La IA generativa ha añadido a este problema la desinformación basada en “deep fakes”, clonación de voz y “bots” sofisticados capaces de mantener conversaciones creíbles, apunta.
Para Simón, la paradoja de la hiperconectividad americana es que el mismo ecosistema que creó la mayor herramienta de expansión del conocimiento de la historia está erosionando la capacidad colectiva de distinguir lo verdadero de lo falso.
6. Seguridad: cuando el riesgo deja de ser lineal
El presupuesto de defensa estadounidense es impresionante, pero los riesgos de seguridad más relevantes para el país en las próximas décadas no se resuelven con superioridad militar convencional. Son riesgos compuestos, no lineales, que se amplifican mutuamente y que los modelos analíticos tradicionales tienen dificultades para capturar, según Simón.
Destaca que los ataques cibernéticos a SolarWinds y Colonial Pipeline demostraron que la mayor superficie de ataque del mundo, la que genera la hiperconectividad americana, puede ser penetrada con consecuencias sistémicas sin necesidad de un misil.
Para este experto, el nexo entre ciberseguridad y resiliencia de infraestructuras críticas es, posiblemente, el punto de mayor fragilidad del sistema, apunta.
Luego está la bioseguridad: durante la pandemia las vacunas de ARNm fueron una proeza científica, pero la cadena logística de equipos de protección fue una vergüenza, mostrando una capacidad innovadora excepcional, y una preparación institucional muy mejorable, argumenta.
La seguridad del siglo XXI se gana menos en los campos de batalla y más en la resiliencia de los sistemas críticos, la calidad de la anticipación y la capacidad de gestionar la incertidumbre antes de que se convierta en crisis, analiza.

7. Economía: el PIB y la deuda esconden una fractura
Simón destaca que Estados Unidos tiene 28 billones de dólares de PIB, los mercados de capital más profundos del mundo, un sistema universitario de excelencia y una cultura emprendedora con una tolerancia al fracaso sobresaliente, pero también dos desequilibrios estructurales que, si no se abordan, pueden convertir esas fortalezas en factores de inestabilidad.
El primero es la deuda pública, de 35 billones de dólares, el 124% del PIB, con un gasto en intereses que superará al gasto en defensa antes de 2030. Cuando el servicio de la deuda compite con la inversión en infraestructuras, educación y adaptación climática, se produce una reducción de la capacidad del Estado para afrontar los grandes retos, señala.
El segundo desequilibrio es la desigualdad.
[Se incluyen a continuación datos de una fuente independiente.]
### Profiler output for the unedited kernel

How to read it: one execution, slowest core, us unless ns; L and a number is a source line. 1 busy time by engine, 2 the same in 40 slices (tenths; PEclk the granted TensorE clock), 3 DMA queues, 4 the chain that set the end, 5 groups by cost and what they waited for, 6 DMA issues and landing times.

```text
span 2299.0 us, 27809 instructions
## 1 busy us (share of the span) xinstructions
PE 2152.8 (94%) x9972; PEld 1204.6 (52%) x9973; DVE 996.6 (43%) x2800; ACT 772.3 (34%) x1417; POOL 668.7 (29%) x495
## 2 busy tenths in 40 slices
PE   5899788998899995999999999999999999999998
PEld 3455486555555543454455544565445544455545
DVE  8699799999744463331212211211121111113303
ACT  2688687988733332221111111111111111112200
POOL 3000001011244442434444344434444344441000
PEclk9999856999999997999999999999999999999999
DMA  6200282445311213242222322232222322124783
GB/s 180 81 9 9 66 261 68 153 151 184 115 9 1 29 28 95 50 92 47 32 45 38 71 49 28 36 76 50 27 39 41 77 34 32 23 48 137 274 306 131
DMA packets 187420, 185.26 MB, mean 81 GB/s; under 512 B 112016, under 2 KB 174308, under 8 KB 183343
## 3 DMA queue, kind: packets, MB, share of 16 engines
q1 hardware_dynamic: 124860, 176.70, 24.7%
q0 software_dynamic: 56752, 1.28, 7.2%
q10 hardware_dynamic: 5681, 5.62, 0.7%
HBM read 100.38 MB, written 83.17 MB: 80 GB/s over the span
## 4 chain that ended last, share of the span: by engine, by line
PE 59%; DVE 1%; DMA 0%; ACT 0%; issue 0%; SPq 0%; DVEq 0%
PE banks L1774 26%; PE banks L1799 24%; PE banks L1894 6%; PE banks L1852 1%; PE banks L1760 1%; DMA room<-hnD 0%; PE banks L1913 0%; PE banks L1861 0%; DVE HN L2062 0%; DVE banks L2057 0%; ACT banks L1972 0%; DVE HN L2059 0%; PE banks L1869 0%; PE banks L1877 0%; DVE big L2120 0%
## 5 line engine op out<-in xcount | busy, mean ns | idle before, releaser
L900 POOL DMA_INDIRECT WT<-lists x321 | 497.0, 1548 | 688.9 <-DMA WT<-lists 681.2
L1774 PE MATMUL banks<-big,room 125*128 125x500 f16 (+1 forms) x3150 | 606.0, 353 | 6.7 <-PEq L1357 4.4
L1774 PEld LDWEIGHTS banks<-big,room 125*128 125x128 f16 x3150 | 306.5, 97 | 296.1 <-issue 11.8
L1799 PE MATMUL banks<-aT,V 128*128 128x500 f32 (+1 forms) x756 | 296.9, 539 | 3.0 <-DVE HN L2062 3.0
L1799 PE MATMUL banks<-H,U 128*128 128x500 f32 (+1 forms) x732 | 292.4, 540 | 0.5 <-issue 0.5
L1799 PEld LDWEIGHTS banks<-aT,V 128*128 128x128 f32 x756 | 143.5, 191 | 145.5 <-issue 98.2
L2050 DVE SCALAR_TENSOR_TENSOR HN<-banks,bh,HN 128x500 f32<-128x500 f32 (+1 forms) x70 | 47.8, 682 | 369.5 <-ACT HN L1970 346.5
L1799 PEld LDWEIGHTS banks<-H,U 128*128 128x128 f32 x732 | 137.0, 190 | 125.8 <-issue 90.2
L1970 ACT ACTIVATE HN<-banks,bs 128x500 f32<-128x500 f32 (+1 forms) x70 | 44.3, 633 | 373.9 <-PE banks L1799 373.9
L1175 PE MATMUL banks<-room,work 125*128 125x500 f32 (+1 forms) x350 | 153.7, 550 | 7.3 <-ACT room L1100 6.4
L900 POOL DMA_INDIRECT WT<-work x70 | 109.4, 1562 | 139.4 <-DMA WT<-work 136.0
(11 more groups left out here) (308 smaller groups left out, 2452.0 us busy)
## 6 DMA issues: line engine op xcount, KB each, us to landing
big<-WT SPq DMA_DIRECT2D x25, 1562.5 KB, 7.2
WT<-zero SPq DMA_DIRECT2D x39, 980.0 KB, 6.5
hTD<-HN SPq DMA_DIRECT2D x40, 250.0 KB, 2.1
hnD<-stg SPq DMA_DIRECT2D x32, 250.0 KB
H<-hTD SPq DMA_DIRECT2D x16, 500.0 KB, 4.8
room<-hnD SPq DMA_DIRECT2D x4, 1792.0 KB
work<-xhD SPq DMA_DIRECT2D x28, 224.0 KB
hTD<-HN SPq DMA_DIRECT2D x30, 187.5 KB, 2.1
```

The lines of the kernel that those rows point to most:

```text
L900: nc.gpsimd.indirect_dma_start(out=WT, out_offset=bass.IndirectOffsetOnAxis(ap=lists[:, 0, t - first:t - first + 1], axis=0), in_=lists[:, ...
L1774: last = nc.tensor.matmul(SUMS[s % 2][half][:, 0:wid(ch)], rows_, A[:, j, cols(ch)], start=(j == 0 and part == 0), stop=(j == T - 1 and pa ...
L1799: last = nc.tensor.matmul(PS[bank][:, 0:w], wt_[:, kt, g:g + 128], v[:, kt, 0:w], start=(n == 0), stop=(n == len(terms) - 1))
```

En Estados Unidos, el 1% más rico de la población posee más riqueza que el 90% de la población combinado. Las sociedades muy desiguales son menos resilientes ante las crisis, más vulnerables a la desinformación, y menos capaces de movilizar el talento disperso, puntualiza.
Explica que con las leyes CHIPS, IRA e IIJA se ha puesto en marcha una política de reindustrialización activa, con compromisos públicos y privados que superan el billón de dólares. Si se implementa bien, puede ser el motor de un ciclo de crecimiento más inclusivo y con base productiva más sólida. Si se convierte en proteccionismo sin eficiencia, el coste será alto.
La economía americana podría seguir siendo la más dinámica del mundo y, al mismo tiempo, ser una sociedad que no comparte ese dinamismo, advierte.
Simón considera que Estados Unidos tiene el talento, buena parte de las instituciones y los recursos necesarios, para afrontar todos estos retos, pero necesita la capacidad de pensar en décadas en un sistema diseñado para pensar en ciclos electorales, y de actuar colectivamente en una cultura que premia el individualismo como virtud fundacional.
“En el ámbito de la gestión de riesgos hay un principio básico: el mayor riesgo no es el que no se puede gestionar, sino el que no se quiere nombrar. Estados Unidos está nombrando algunos de los suyos. Los próximos 25 años dirán si fue a tiempo”, concluye el experto de EALDE Business School.